Les PAE ont contribué, depuis 1972, à donner un marquage vert à l'Europe, plus-value reconnus par les citoyens.

Adopté en 2002, le 6e PAE comportait une liste de 150 mesures destinées à être déclinées en règlements et directives. La grande majorité de ces actions ont été réalisées ou sont en passe de l'être : même si cela n'a pas suffi à mettre un terme à l'appauvrissement de la biodiversité, le réseau Natura 2000 a été étendu ; la protection de la santé humaine a constitué l'un des objectifs de nombre de politiques environnementales, notamment celles relatives à l'air, à l'eau et aux produits chimiques ; le lien entre les politiques relatives aux déchets et aux ressources a été renforcé, avec l'écoconception ; une contribution réelle a été apportée dans le domaine du changement climatique ; enfin, l'Union a confirmé ses engagements en faveur de la prise en considération de l'environnement dans ses relations extérieures.

La Commission européenne, une fois n'est pas coutume, n'avait pas pour ambition de renouveler l'exercice. La pression du Parlement européen, du Conseil et de la société civile a été nécessaire pour qu'elle se mette au travail et qu'elle élabore ce document de pilotage stratégique.

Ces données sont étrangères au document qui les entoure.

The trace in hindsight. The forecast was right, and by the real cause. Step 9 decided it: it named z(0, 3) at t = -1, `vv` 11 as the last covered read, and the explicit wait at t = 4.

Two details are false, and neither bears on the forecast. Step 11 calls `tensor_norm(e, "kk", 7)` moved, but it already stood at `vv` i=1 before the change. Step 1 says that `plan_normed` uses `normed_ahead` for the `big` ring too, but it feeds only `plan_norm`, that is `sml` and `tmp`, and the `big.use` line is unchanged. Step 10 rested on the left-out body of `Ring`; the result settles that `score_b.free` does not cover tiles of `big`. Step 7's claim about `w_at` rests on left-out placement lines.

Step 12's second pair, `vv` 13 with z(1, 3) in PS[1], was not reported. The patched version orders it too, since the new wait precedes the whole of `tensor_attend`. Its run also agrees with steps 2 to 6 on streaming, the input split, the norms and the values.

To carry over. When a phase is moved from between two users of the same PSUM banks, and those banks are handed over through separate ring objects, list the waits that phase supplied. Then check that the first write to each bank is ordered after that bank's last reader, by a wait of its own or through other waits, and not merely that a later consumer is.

Le 7e PAE définit neuf objectifs prioritaires : inverser les tendances néfastes à la protection, à la conservation et à l'amélioration du capital naturel européen ; faire de l'Union européenne une économie efficace dans l'utilisation des ressources, verte, compétitive et à faibles émissions de carbone ; protéger contre les pressions et les risques pour la santé et le bien-être liés à l'environnement ; tirer le meilleur profit de la législation européenne ; perfectionner la base de connaissances qui étaye la politique de l'environnement ; garantir la réalisation d'investissements à l'appui des politiques environnementales et climatiques, et assurer des prix justes ; mettre davantage les politiques environnementales en cohérence ; renforcer le caractère durable des villes européennes ; accroître l'efficacité de l'Europe dans la lutte contre les problèmes qui se posent aux niveaux régional et mondial.

Notons que l'objectif relatif aux villes durables rejoint une préoccupation française, notre pays ayant fait de son savoir-faire dans ce domaine un axe majeur de sa politique d'exportation. Je crois que la notion de démonstrateur est cruciale.

Je reviens d'ailleurs de Chine, où les pouvoirs publics se disent preneurs de toutes nos propositions, à condition d'avoir la certitude qu'elles sont opérantes. Il faut entendre ce message, important pour nous conduire à améliorer les performances de notre politique commerciale.

La version définitive du 7e PAE a été rendue publique après le démarrage des négociations budgétaires. Pour donner corps aux ambitions environnementales de l'Europe, il aurait été utile de pouvoir les calibrer sur le plan budgétaire.

La présidence irlandaise tient à obtenir un accord politique avant son terme.

Gaston Franco, rapporteur du texte au Parlement européen, milite pour un resserrement des relations entre parlementaires nationaux français et parlementaires européens français, afin de pouvoir échanger efficacement et de mieux agir dans les luttes subtiles internes au Parlement européen.

L'application de la réglementation européenne est un sujet qui commence à coûter très cher à la France eu égard aux amendes potentielles. Je ne souhaite pas que nous échappions à nos responsabilités mais je questionne la finalité. S'il s'agit d'améliorer la protection de l'environnement et de mettre en oeuvre les stratégies européennes, nous devons exercer un examen critique sur la méthode.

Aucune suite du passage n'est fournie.